#### [Task to complete]
Return only those lines of the listing that hold the word "bitcast".

#### [Dataset excerpts]
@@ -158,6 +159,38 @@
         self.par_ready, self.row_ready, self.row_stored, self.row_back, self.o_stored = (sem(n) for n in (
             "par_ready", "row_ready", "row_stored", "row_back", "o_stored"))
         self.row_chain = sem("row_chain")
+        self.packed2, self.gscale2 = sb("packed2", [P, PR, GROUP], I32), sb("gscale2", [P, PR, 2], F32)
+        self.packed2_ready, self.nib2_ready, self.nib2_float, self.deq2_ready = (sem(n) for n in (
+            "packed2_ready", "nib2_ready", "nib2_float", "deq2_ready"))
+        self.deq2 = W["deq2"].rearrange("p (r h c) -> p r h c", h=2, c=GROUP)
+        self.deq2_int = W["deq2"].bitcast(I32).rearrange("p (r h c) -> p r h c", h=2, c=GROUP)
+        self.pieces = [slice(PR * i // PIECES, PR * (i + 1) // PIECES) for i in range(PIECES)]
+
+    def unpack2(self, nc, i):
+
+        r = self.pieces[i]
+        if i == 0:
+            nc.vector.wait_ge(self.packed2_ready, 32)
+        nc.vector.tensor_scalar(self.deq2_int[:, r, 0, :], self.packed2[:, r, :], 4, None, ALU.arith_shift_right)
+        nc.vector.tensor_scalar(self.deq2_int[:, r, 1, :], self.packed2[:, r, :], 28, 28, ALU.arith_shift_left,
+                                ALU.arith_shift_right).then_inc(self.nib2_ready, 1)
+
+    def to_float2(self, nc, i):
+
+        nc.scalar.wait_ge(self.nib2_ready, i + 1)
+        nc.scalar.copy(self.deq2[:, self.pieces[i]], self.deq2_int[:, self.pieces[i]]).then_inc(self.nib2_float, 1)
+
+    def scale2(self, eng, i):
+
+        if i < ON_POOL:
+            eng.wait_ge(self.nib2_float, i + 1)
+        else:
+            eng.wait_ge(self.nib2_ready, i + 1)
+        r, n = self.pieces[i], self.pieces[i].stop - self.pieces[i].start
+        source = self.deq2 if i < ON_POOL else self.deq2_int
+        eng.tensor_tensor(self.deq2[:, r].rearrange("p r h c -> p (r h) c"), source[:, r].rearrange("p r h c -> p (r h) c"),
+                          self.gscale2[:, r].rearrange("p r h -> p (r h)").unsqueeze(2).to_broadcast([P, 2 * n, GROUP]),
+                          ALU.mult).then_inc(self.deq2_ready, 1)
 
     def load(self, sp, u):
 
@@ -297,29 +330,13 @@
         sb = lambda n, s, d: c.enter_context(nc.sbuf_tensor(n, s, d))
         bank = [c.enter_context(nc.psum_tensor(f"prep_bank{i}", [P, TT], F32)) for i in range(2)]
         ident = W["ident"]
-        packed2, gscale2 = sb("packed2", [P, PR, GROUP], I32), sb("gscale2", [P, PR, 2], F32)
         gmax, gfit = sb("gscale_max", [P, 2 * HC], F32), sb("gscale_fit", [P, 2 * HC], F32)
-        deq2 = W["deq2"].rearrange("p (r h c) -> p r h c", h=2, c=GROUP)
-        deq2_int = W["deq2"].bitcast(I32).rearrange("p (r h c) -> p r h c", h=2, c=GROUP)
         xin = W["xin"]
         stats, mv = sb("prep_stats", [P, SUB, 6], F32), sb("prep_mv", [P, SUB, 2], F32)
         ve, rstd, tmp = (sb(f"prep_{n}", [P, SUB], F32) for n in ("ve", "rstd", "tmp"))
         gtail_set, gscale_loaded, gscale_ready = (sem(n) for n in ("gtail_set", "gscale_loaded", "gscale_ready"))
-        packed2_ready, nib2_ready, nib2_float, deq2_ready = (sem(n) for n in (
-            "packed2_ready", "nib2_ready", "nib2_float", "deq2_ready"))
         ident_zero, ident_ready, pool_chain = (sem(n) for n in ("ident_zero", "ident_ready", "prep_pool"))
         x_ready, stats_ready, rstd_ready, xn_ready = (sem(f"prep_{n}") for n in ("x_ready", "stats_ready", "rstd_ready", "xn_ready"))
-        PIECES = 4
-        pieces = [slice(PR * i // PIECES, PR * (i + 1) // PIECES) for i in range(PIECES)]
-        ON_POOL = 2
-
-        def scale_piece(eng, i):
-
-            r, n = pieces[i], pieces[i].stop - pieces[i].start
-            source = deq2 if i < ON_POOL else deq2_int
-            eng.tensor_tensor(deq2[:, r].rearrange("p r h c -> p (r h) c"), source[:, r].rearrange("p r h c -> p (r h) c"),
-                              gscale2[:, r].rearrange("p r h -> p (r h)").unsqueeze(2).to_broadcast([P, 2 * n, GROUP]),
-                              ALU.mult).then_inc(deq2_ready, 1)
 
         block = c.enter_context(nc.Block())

#### [Exercise response]
+        self.deq2_int = W["deq2"].bitcast(I32).rearrange("p (r h c) -> p r h c", h=2, c=GROUP)
-        deq2_int = W["deq2"].bitcast(I32).rearrange("p (r h c) -> p r h c", h=2, c=GROUP)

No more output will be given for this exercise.